In this material, which lines include the string "stall"? Show them.

• **Given records**:
+---+

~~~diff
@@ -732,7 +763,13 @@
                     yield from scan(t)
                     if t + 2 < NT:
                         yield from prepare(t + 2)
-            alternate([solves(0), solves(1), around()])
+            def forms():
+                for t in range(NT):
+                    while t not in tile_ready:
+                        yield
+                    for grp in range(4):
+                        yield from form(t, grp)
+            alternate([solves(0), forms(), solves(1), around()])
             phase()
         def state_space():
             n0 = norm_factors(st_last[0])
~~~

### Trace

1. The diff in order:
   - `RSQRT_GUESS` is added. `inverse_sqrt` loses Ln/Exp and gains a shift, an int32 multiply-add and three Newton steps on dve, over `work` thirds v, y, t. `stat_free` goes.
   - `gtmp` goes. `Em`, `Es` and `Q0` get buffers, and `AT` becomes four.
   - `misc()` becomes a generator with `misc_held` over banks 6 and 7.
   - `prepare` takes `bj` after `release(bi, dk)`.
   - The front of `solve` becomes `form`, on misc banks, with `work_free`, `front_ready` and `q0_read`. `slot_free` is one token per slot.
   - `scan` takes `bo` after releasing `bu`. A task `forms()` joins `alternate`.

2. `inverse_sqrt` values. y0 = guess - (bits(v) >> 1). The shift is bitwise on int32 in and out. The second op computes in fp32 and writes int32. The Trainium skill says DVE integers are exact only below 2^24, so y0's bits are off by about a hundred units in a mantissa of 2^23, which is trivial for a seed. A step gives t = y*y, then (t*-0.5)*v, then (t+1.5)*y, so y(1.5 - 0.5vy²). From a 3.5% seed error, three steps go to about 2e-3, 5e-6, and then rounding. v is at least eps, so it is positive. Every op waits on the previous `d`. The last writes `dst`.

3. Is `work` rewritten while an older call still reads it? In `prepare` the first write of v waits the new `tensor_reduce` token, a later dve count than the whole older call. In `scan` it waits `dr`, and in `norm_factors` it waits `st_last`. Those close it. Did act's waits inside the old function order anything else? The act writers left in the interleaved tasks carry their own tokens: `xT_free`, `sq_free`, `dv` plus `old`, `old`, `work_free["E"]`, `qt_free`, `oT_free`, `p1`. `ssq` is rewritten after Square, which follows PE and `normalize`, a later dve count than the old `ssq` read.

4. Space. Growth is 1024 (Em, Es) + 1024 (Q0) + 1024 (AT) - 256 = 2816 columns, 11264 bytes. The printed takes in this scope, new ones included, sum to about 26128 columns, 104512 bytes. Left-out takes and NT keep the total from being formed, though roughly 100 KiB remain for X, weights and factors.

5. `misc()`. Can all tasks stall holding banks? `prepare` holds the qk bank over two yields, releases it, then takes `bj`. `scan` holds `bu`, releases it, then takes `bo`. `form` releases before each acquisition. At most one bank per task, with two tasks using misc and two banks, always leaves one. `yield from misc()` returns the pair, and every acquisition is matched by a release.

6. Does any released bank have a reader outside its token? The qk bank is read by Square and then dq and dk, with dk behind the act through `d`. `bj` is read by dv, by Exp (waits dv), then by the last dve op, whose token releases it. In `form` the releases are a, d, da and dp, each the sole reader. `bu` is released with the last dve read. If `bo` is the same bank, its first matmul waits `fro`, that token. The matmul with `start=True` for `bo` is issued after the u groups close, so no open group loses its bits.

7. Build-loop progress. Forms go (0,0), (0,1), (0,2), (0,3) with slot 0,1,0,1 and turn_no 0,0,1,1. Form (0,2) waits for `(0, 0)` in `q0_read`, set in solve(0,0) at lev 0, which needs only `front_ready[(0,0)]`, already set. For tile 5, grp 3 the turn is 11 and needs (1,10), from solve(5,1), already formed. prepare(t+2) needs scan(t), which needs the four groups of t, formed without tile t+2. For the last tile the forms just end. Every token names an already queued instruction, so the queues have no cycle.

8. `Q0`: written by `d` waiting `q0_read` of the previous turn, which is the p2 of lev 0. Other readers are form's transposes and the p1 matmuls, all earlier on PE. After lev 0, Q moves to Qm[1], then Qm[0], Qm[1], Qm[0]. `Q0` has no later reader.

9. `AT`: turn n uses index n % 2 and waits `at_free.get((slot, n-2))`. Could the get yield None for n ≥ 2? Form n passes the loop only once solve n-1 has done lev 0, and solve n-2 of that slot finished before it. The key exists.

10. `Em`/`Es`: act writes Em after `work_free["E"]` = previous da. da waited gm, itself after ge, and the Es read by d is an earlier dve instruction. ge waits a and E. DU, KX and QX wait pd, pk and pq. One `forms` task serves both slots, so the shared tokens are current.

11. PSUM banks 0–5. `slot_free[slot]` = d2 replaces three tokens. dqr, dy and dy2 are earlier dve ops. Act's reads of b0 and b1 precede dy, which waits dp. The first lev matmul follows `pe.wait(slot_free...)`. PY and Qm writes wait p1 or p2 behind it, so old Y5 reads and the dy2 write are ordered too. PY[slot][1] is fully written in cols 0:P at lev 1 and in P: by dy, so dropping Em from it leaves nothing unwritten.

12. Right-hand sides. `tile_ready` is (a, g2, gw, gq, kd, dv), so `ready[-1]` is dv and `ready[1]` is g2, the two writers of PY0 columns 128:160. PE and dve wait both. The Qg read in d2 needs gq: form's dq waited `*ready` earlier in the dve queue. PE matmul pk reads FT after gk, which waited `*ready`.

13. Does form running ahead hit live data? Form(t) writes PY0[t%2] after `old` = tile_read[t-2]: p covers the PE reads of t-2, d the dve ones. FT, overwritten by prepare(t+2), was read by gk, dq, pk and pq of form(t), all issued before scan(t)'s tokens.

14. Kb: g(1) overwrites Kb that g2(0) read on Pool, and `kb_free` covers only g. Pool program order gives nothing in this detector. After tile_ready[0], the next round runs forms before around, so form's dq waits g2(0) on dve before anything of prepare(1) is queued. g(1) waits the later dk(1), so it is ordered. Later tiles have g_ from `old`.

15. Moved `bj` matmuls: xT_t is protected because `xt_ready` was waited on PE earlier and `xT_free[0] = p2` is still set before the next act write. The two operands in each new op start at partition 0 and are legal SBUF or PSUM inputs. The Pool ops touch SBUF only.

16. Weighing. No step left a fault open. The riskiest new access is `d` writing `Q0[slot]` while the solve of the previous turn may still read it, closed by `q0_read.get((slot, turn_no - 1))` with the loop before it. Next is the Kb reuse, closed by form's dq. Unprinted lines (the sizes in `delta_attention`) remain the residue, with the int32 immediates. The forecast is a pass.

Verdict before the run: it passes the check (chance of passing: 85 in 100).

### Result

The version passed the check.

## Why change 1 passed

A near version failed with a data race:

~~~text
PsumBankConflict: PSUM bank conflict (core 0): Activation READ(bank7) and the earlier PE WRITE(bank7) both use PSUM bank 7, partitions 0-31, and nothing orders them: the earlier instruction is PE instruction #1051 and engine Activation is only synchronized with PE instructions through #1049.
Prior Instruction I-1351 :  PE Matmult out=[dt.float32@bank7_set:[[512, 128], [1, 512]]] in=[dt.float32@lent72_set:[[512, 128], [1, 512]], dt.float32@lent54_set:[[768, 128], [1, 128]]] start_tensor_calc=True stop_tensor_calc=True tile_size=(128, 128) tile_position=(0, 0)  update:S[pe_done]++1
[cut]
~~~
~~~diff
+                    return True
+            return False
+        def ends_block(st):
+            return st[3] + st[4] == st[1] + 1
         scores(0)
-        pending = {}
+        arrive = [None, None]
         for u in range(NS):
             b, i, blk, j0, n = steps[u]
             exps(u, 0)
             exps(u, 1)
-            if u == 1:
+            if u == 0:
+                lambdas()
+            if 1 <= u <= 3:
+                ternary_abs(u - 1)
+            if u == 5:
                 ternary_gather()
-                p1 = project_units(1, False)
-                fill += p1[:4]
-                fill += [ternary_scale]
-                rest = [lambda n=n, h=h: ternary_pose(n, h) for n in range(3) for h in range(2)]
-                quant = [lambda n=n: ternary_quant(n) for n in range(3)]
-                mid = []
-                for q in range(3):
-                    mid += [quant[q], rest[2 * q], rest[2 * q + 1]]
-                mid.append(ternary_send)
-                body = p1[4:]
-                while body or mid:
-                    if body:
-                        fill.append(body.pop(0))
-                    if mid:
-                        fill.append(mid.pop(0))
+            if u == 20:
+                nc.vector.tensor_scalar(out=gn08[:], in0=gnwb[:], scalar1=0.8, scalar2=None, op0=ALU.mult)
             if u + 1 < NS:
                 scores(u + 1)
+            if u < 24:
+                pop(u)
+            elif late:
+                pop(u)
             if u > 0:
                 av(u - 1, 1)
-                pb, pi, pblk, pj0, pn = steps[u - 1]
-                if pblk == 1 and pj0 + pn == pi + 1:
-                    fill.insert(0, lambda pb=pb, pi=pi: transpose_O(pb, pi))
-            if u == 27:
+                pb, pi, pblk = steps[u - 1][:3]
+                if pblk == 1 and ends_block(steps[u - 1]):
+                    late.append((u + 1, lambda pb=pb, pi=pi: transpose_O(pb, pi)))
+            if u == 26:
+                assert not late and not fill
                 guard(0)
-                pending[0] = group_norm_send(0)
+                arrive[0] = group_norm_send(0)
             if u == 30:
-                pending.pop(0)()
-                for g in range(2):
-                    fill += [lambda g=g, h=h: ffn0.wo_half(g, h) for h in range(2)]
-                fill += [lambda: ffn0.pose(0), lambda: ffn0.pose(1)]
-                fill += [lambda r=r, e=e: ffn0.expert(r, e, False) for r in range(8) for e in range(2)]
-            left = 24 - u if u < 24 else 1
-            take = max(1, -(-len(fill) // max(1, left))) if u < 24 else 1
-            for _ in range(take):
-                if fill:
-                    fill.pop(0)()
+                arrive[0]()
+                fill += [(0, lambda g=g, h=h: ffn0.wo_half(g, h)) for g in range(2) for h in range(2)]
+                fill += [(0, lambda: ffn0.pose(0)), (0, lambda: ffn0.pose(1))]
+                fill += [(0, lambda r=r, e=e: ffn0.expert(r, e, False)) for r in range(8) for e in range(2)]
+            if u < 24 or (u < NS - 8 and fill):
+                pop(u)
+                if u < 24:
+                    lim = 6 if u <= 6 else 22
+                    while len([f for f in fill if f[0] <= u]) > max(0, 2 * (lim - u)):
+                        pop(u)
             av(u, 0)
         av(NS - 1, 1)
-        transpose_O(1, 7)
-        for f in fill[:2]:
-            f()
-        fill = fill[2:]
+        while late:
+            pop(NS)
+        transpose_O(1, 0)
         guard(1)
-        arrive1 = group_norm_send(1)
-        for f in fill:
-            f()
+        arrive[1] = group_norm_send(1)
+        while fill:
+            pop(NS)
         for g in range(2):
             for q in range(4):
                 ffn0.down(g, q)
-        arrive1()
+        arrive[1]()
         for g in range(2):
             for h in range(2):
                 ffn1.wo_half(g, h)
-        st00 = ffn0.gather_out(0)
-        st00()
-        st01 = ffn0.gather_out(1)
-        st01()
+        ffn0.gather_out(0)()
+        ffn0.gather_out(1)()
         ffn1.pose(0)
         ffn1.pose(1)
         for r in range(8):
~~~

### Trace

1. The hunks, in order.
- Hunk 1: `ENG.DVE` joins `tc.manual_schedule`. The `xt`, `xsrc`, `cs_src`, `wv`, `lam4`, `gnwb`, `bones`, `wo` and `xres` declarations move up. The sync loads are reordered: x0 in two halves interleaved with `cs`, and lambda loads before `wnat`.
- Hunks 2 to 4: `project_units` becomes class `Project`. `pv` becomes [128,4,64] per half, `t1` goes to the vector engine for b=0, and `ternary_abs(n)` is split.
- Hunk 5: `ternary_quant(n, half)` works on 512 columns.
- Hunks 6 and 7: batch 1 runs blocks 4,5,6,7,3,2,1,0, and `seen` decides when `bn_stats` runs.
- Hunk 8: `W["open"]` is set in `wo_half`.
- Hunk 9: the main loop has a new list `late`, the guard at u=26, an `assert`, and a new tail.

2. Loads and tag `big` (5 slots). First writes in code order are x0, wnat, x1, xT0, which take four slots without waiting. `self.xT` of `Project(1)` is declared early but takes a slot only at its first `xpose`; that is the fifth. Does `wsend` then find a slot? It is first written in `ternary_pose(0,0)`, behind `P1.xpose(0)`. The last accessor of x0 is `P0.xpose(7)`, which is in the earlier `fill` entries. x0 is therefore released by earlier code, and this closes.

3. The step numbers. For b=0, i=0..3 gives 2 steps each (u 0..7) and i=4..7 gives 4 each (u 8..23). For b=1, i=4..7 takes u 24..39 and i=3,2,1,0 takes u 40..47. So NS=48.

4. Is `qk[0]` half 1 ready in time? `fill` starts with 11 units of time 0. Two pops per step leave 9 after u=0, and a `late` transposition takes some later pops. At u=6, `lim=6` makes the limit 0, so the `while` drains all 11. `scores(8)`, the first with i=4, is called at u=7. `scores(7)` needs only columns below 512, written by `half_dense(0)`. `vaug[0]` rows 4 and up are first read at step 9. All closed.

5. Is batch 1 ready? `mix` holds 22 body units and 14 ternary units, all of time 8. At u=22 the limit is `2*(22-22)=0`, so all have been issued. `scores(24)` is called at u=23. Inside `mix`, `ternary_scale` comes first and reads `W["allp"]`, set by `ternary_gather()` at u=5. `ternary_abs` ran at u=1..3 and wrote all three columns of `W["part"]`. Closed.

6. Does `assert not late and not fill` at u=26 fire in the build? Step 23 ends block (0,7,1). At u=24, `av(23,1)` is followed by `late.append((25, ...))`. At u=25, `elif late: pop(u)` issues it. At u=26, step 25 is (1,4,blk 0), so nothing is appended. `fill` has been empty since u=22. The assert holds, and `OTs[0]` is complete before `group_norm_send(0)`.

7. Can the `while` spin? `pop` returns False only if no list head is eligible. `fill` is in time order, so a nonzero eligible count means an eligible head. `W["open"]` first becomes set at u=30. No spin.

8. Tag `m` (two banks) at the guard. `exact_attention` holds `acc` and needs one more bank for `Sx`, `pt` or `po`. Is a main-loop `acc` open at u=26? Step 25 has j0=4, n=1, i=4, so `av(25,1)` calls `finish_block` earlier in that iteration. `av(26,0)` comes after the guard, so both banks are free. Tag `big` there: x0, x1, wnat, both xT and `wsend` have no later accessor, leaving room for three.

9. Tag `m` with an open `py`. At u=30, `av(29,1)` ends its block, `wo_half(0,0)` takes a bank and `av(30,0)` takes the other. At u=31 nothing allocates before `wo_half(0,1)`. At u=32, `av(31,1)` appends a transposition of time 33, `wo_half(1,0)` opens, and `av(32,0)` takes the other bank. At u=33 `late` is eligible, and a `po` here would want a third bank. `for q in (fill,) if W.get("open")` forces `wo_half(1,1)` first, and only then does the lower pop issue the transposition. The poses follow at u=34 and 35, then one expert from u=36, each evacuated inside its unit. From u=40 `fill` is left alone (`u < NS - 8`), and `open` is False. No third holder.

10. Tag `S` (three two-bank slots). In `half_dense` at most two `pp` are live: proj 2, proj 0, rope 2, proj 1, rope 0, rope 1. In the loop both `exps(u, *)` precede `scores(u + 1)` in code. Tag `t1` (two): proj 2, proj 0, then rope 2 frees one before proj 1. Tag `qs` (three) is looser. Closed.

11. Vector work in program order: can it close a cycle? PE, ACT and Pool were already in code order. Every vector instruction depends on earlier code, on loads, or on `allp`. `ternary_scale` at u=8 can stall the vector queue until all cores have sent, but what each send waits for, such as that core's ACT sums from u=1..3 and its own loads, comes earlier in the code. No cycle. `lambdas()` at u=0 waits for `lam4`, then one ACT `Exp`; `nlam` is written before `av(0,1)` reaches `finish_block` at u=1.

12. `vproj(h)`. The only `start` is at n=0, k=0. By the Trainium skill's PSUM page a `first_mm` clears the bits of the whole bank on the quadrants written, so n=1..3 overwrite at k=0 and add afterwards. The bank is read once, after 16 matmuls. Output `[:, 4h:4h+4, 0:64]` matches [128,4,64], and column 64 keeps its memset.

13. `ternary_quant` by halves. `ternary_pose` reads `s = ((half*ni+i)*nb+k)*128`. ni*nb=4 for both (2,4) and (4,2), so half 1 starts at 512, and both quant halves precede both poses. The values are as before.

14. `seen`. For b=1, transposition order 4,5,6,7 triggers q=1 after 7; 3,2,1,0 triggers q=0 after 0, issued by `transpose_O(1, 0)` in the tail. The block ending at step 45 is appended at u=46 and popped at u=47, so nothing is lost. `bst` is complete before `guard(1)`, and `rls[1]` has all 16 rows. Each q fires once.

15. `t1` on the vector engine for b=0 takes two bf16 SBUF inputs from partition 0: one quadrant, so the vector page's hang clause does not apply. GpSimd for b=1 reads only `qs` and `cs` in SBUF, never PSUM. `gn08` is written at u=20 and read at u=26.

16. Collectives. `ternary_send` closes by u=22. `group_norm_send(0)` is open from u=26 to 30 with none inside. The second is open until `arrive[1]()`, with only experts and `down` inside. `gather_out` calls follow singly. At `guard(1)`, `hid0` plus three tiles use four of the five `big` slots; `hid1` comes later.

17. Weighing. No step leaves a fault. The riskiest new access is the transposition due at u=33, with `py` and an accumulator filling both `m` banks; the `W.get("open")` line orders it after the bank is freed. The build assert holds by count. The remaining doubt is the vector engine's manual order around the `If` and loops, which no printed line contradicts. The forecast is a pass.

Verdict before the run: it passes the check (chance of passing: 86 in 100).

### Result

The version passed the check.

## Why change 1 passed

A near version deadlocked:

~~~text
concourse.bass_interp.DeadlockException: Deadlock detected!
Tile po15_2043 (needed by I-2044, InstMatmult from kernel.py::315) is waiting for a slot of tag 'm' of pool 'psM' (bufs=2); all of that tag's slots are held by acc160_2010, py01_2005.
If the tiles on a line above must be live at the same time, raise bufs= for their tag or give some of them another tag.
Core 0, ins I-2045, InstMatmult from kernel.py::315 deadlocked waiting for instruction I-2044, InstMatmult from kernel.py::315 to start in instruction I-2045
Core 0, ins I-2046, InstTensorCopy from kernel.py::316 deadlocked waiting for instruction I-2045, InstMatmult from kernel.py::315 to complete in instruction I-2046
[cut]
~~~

+---+

• **Finished task**:
5. `misc()`. Can all tasks stall holding banks? `prepare` holds the qk bank over two yields, releases it, then takes `bj`. `scan` holds `bu`, releases it, then takes `bo`. `form` releases before each acquisition. At most one bank per task, with two tasks using misc and two banks, always leaves one. `yield from misc()` returns the pair, and every acquisition is matched by a release.
11. Vector work in program order: can it close a cycle? PE, ACT and Pool were already in code order. Every vector instruction depends on earlier code, on loads, or on `allp`. `ternary_scale` at u=8 can stall the vector queue until all cores have sent, but what each send waits for, such as that core's ACT sums from u=1..3 and its own loads, comes earlier in the code. No cycle. `lambdas()` at u=0 waits for `lam4`, then one ACT `Exp`; `nlam` is written before `av(0,1)` reaches `finish_block` at u=1.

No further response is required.